** Opening Records supplied block **
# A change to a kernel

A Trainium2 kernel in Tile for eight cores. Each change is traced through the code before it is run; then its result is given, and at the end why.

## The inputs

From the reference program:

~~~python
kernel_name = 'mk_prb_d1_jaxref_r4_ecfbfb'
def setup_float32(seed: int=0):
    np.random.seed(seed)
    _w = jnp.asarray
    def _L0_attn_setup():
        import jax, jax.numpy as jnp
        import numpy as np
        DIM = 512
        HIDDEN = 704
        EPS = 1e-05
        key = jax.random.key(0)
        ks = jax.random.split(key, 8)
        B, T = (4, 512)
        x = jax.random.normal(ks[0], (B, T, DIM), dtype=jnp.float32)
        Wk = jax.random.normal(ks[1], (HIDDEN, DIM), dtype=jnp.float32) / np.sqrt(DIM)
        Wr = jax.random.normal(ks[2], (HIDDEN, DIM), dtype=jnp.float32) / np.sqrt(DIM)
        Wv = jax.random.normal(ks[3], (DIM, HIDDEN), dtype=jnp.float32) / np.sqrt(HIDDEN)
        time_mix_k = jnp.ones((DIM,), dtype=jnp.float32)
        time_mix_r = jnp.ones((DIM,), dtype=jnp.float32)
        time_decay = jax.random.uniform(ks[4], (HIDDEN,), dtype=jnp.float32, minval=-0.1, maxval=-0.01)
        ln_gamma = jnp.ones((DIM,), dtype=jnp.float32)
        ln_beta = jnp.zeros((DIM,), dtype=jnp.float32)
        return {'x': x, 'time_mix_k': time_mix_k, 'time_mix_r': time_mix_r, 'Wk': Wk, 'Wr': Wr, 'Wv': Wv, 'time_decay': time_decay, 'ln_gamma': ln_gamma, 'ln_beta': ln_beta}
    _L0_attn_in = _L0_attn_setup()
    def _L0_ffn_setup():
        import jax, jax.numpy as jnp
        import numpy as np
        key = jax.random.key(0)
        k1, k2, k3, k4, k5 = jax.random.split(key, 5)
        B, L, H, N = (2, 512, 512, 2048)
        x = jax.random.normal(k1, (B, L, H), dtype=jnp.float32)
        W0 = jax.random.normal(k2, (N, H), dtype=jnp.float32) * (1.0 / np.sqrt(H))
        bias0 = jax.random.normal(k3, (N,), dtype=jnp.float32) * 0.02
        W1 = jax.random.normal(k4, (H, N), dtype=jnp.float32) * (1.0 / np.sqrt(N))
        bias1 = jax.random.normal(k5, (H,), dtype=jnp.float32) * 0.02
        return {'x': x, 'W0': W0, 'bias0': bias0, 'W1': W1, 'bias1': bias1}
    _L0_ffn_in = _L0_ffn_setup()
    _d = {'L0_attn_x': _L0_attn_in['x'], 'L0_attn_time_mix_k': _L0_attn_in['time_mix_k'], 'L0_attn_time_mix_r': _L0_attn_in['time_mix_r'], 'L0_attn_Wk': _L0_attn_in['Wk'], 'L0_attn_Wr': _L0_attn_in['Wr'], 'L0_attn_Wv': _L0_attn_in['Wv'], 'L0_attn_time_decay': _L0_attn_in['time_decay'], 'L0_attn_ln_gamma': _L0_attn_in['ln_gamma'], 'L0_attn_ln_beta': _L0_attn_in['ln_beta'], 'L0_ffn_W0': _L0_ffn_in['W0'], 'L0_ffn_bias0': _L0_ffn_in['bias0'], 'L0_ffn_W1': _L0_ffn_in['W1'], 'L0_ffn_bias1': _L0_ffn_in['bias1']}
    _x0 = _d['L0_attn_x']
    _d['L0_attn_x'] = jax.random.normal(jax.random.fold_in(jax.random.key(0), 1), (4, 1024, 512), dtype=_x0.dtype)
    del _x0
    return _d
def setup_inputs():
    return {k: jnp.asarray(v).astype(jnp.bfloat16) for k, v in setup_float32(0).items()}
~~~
** Closing Records supplied block **
Task | What you should do is return the records above exactly, leaving nothing out.

Finished task |
# A change to a kernel

A Trainium2 kernel in Tile for eight cores. Each change is traced through the code before it is run; then its result is given, and at the end why.

## The inputs

From the reference program:

~~~python
kernel_name = 'mk_prb_d1_jaxref_r4_ecfbfb'
def setup_float32(seed: int=0):
    np.random.seed(seed)
    _w = jnp.asarray
    def _L0_attn_setup():
        import jax, jax.numpy as jnp
        import numpy as np
        DIM = 512
        HIDDEN = 704
        EPS = 1e-05
        key = jax.random.key(0)
        ks = jax.random.split(key, 8)
        B, T = (4, 512)
        x = jax.random.normal(ks[0], (B, T, DIM), dtype=jnp.float32)
        Wk = jax.random.normal(ks[1], (HIDDEN, DIM), dtype=jnp.float32) / np.sqrt(DIM)
        Wr = jax.random.normal(ks[2], (HIDDEN, DIM), dtype=jnp.float32) / np.sqrt(DIM)
        Wv = jax.random.normal(ks[3], (DIM, HIDDEN), dtype=jnp.float32) / np.sqrt(HIDDEN)
        time_mix_k = jnp.ones((DIM,), dtype=jnp.float32)
        time_mix_r = jnp.ones((DIM,), dtype=jnp.float32)
        time_decay = jax.random.uniform(ks[4], (HIDDEN,), dtype=jnp.float32, minval=-0.1, maxval=-0.01)
        ln_gamma = jnp.ones((DIM,), dtype=jnp.float32)
        ln_beta = jnp.zeros((DIM,), dtype=jnp.float32)
        return {'x': x, 'time_mix_k': time_mix_k, 'time_mix_r': time_mix_r, 'Wk': Wk, 'Wr': Wr, 'Wv': Wv, 'time_decay': time_decay, 'ln_gamma': ln_gamma, 'ln_beta': ln_beta}
    _L0_attn_in = _L0_attn_setup()
    def _L0_ffn_setup():
        import jax, jax.numpy as jnp
        import numpy as np
        key = jax.random.key(0)
        k1, k2, k3, k4, k5 = jax.random.split(key, 5)
        B, L, H, N = (2, 512, 512, 2048)
        x = jax.random.normal(k1, (B, L, H), dtype=jnp.float32)
        W0 = jax.random.normal(k2, (N, H), dtype=jnp.float32) * (1.0 / np.sqrt(H))
        bias0 = jax.random.normal(k3, (N,), dtype=jnp.float32) * 0.02
        W1 = jax.random.normal(k4, (H, N), dtype=jnp.float32) * (1.0 / np.sqrt(N))
        bias1 = jax.random.normal(k5, (H,), dtype=jnp.float32) * 0.02
        return {'x': x, 'W0': W0, 'bias0': bias0, 'W1': W1, 'bias1': bias1}
    _L0_ffn_in = _L0_ffn_setup()
    _d = {'L0_attn_x': _L0_attn_in['x'], 'L0_attn_time_mix_k': _L0_attn_in['time_mix_k'], 'L0_attn_time_mix_r': _L0_attn_in['time_mix_r'], 'L0_attn_Wk': _L0_attn_in['Wk'], 'L0_attn_Wr': _L0_attn_in['Wr'], 'L0_attn_Wv': _L0_attn_in['Wv'], 'L0_attn_time_decay': _L0_attn_in['time_decay'], 'L0_attn_ln_gamma': _L0_attn_in['ln_gamma'], 'L0_attn_ln_beta': _L0_attn_in['ln_beta'], 'L0_ffn_W0': _L0_ffn_in['W0'], 'L0_ffn_bias0': _L0_ffn_in['bias0'], 'L0_ffn_W1': _L0_ffn_in['W1'], 'L0_ffn_bias1': _L0_ffn_in['bias1']}
    _x0 = _d['L0_attn_x']
    _d['L0_attn_x'] = jax.random.normal(jax.random.fold_in(jax.random.key(0), 1), (4, 1024, 512), dtype=_x0.dtype)
    del _x0
    return _d
def setup_inputs():
    return {k: jnp.asarray(v).astype(jnp.bfloat16) for k, v in setup_float32(0).items()}
~~~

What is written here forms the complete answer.